Here are a few tips for choosing the best event vendors:

 

Determine your needs

First, have a brainstorming session and come up with what you want each vendor to provide on the day of the event. Having a comprehensive list of the things you want the vendor to do and provide makes it easier to judge their proposal as well as give them a good understanding of how your event should be.

It is worthy of note however that sometimes these vendors know what you need better than you do. Therefore to get the best of both worlds, ask for recommendations and combine those with your own expertise and list of needs. The recommendations given to you by vendors will also indicate how experienced and skilled they are. Be sure to take note of that.

Make a connection 

When first approaching a vendor, make sure they meet your predetermined requirements and first see if they have availability for the day(s) of the event you’re planning. There’s no point in wasting anyone’s time, and if they aren’t available, they can probably give you suggestions for other vendors. Here are some examples of the types of information you should obtain when having this initial conversation with a vendor:

Can they do all of their own tricks?

Some vendors don’t own their own equipment or have their own staff in-house. This means that if they need extra equipment or extra personnel, they’ll most likely mark up their costs to still make money on any services. This isn’t always an issue, but if it is, you might be losing money by going with this vendor.

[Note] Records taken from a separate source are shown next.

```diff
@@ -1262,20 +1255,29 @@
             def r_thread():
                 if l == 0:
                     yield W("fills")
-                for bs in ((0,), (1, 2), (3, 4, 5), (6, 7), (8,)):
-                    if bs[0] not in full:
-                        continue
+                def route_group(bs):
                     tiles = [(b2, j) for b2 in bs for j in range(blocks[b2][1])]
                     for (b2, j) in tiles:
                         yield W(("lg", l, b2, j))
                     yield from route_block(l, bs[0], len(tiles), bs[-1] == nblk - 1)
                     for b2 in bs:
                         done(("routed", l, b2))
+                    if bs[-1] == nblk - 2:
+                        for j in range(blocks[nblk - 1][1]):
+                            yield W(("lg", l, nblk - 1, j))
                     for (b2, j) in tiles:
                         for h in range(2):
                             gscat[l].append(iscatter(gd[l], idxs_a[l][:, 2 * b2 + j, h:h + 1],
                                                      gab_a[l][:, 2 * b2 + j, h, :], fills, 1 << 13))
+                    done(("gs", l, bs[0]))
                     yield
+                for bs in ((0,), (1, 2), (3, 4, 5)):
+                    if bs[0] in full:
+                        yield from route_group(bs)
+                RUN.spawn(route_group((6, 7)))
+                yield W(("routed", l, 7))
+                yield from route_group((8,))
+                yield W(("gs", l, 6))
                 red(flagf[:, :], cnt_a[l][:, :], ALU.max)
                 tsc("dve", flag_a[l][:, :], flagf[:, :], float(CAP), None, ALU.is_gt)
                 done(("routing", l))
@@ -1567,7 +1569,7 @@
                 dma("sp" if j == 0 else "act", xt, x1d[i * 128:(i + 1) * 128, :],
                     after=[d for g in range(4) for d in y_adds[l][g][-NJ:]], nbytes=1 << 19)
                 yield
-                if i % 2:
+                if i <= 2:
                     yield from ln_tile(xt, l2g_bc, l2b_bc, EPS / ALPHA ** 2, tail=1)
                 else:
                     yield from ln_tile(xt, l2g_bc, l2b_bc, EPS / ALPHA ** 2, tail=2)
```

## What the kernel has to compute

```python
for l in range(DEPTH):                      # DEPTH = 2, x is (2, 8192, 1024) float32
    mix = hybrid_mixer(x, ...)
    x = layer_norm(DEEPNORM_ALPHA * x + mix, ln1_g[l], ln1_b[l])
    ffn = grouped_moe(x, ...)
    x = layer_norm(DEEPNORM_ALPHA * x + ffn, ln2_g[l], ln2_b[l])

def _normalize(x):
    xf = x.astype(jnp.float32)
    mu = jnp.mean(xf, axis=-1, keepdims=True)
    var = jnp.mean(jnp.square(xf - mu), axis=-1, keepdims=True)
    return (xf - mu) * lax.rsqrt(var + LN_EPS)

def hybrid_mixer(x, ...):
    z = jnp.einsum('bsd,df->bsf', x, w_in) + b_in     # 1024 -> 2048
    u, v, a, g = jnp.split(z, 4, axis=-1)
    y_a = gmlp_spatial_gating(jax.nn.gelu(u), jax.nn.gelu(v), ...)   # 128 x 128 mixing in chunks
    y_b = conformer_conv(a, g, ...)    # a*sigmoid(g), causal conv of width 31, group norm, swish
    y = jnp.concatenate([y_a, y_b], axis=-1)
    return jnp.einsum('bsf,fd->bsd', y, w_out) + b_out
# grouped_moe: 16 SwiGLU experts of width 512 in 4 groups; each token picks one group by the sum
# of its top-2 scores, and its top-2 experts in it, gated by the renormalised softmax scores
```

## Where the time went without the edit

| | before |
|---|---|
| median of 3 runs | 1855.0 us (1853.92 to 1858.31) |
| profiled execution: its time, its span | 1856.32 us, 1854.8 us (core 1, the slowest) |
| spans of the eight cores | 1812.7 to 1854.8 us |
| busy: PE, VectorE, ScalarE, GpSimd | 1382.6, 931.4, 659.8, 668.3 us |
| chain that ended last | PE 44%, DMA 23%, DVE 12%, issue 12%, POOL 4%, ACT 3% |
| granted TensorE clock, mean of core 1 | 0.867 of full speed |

How reliable is their team?

While email is a great way to clarify information, a phone call or a face-to-face meeting can give you a much better sense of the kind of people you’ll potentially be working with. Take time to ask about the crew that will be onsite at the event. Are they punctual? Do they clean up after themselves? You’ll want to make sure that you talk to the people who will actually be working with you, not just the salesperson. There’s nothing worse than getting sold by somebody charismatic and knowledgeable about your event, but then passed on to someone else who doesn’t uphold that impression.

What kind of work can they produce?

Avoid simply relying on glossy brochures or website information. When talking with a vendor, try to learn about the types of events they’ve done in the past or recently. Find out what types of clients they typically work with. If they have experience working in your industry, that’s always a plus. Ask for client referrals to validate the information they provide. If the information they give checks out, then you’ve started to build trust with them and if it doesn’t, then you know you can move on.

It’s also good to start a genuine relationship with the vendor from day 1. After all, they’re helping you pull it all together so the stronger the relationship you have with them, the more likely it is that they will bend over backwards to make sure it all goes off without a hitch.

Request multiple quotes  

Don’t get a quote from just one vendor. Even if you’re sure you’re going to use a specific vendor, getting more than one quote is a great best practice. These quotes will serve as a benchmark for comparing vendors now and in the future. You’ll also get to see what the industry price standards are by looking at multiple vendors. The quote from one vendor you may not like might have some inclusions that your preferred vendor overlooked.

Don’t make costs your bottom line
As a seasoned event professional, don’t choose a vendor purely on price. If your budget is a real problem, find other areas to trim it down and only hire the vendors you absolutely need. In the end, the value of the vendors will be determined by how well they performed, not just their costs.
Also, be sure to check that the quoted prices include everything and there are no additional costs. The last thing you want is to be done with the event (and event budget) and have a vendor send you additional bills that were not anticipated.